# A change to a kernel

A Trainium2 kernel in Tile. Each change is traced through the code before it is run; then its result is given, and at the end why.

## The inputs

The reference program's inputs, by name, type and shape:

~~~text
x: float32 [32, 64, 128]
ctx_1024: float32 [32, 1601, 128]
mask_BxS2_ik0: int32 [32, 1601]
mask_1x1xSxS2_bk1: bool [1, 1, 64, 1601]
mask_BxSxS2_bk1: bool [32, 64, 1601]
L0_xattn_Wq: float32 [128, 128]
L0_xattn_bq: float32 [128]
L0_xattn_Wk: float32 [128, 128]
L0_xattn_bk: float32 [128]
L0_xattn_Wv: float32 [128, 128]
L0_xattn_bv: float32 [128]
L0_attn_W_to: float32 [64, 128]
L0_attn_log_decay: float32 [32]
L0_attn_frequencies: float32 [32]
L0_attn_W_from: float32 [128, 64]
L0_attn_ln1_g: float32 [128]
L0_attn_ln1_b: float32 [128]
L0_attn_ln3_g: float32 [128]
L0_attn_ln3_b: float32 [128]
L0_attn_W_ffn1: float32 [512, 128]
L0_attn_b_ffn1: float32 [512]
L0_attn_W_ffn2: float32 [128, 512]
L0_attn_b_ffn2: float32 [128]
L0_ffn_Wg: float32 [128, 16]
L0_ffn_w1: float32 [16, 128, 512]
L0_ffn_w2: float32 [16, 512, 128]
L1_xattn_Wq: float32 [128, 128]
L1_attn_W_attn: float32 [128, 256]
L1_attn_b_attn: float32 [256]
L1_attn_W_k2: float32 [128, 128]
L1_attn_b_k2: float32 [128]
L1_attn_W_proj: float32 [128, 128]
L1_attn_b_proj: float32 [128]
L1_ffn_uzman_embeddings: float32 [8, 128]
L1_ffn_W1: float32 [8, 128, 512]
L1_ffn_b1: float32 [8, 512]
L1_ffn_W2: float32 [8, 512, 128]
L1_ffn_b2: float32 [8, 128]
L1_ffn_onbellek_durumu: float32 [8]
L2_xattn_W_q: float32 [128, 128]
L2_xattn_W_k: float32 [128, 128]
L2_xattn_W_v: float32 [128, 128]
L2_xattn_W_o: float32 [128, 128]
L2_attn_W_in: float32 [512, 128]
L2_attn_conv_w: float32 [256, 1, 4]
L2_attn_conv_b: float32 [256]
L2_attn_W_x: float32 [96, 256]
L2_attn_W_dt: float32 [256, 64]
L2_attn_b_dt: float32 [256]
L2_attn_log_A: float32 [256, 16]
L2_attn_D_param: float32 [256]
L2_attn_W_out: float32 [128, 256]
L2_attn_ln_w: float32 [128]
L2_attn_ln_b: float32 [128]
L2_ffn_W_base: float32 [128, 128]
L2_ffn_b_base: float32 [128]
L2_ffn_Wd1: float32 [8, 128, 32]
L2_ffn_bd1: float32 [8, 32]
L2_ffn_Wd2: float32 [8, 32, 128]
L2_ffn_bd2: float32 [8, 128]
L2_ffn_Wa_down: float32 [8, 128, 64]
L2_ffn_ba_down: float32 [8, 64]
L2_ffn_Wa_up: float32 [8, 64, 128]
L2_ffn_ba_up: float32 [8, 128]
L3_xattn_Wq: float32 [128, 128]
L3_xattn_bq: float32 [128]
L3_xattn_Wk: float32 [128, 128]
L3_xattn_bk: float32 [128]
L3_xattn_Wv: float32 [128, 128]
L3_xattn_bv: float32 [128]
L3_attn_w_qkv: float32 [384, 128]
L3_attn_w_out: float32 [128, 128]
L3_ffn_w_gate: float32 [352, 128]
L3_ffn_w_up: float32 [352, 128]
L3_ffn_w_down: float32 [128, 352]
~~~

□ □ □

_How to complete this task:_ Reading through the records above, report each line in which the string "bool" is found.

_Response:_
mask_1x1xSxS2_bk1: bool [1, 1, 64, 1601]
mask_BxSxS2_bk1: bool [32, 64, 1601]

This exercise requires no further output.